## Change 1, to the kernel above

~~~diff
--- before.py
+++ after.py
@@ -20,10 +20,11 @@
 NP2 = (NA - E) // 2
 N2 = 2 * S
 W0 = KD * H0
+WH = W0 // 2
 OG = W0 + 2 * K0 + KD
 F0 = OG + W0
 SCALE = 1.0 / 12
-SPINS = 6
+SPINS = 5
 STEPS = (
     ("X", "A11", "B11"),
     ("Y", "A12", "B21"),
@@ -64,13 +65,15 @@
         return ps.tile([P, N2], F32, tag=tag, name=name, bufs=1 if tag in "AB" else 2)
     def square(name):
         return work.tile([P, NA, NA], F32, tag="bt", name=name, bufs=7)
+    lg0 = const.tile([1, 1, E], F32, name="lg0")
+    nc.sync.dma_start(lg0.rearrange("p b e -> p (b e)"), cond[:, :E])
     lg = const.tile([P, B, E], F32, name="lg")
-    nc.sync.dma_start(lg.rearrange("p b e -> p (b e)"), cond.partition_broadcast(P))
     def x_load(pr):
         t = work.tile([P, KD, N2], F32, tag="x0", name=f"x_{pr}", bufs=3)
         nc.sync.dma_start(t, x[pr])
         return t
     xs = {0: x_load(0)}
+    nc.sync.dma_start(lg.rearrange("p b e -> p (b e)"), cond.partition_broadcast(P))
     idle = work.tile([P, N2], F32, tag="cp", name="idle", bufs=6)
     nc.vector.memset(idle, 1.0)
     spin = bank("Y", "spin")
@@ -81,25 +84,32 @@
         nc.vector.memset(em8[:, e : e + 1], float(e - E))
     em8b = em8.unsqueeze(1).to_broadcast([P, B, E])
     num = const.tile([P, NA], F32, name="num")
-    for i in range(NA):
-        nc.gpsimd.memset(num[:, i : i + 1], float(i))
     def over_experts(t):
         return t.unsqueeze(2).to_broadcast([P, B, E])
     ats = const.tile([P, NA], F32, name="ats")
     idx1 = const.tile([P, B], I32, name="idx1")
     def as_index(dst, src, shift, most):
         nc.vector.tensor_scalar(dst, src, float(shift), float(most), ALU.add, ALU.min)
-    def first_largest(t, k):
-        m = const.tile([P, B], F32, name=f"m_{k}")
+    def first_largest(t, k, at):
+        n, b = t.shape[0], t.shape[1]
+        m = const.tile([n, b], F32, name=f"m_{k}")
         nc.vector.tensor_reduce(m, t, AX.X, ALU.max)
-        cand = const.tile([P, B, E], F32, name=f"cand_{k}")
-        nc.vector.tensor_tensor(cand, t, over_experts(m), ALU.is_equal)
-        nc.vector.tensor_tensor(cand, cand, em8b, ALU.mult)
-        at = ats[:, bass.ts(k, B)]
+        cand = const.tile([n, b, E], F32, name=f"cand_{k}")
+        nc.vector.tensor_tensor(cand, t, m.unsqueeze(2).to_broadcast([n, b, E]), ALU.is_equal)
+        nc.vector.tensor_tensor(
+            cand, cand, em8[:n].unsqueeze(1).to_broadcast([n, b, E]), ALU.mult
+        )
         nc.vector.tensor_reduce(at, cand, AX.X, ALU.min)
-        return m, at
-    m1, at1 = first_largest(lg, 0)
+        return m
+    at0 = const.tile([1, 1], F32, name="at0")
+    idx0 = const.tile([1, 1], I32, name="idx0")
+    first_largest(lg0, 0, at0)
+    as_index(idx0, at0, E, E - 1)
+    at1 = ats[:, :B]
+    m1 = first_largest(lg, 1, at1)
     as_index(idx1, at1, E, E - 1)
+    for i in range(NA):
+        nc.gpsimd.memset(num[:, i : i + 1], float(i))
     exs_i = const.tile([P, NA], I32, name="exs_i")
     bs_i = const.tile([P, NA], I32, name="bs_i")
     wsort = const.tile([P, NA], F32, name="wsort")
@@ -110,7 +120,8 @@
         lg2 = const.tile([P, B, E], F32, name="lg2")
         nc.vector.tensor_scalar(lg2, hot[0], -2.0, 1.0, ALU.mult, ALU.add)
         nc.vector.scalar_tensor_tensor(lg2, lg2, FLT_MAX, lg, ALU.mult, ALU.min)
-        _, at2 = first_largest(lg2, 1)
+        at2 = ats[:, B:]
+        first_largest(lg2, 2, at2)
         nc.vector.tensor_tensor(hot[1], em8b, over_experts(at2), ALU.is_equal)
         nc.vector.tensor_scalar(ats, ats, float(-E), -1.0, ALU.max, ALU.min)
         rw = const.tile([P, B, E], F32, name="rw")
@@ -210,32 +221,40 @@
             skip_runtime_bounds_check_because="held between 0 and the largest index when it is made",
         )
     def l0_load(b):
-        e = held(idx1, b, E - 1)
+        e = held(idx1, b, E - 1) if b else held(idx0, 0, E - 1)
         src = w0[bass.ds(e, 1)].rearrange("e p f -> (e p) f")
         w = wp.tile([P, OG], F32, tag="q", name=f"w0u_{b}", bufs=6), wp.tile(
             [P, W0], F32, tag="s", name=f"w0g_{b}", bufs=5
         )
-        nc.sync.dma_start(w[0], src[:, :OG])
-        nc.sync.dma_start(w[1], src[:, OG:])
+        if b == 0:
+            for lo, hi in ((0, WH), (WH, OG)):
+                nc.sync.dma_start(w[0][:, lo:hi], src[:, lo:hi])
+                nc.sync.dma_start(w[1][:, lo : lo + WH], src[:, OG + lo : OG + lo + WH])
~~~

**Activity:** Which of the lines in the material above contain "bass"? Copy each one out.

**Solution to this problem:**
-        at = ats[:, bass.ts(k, B)]
         src = w0[bass.ds(e, 1)].rearrange("e p f -> (e p) f")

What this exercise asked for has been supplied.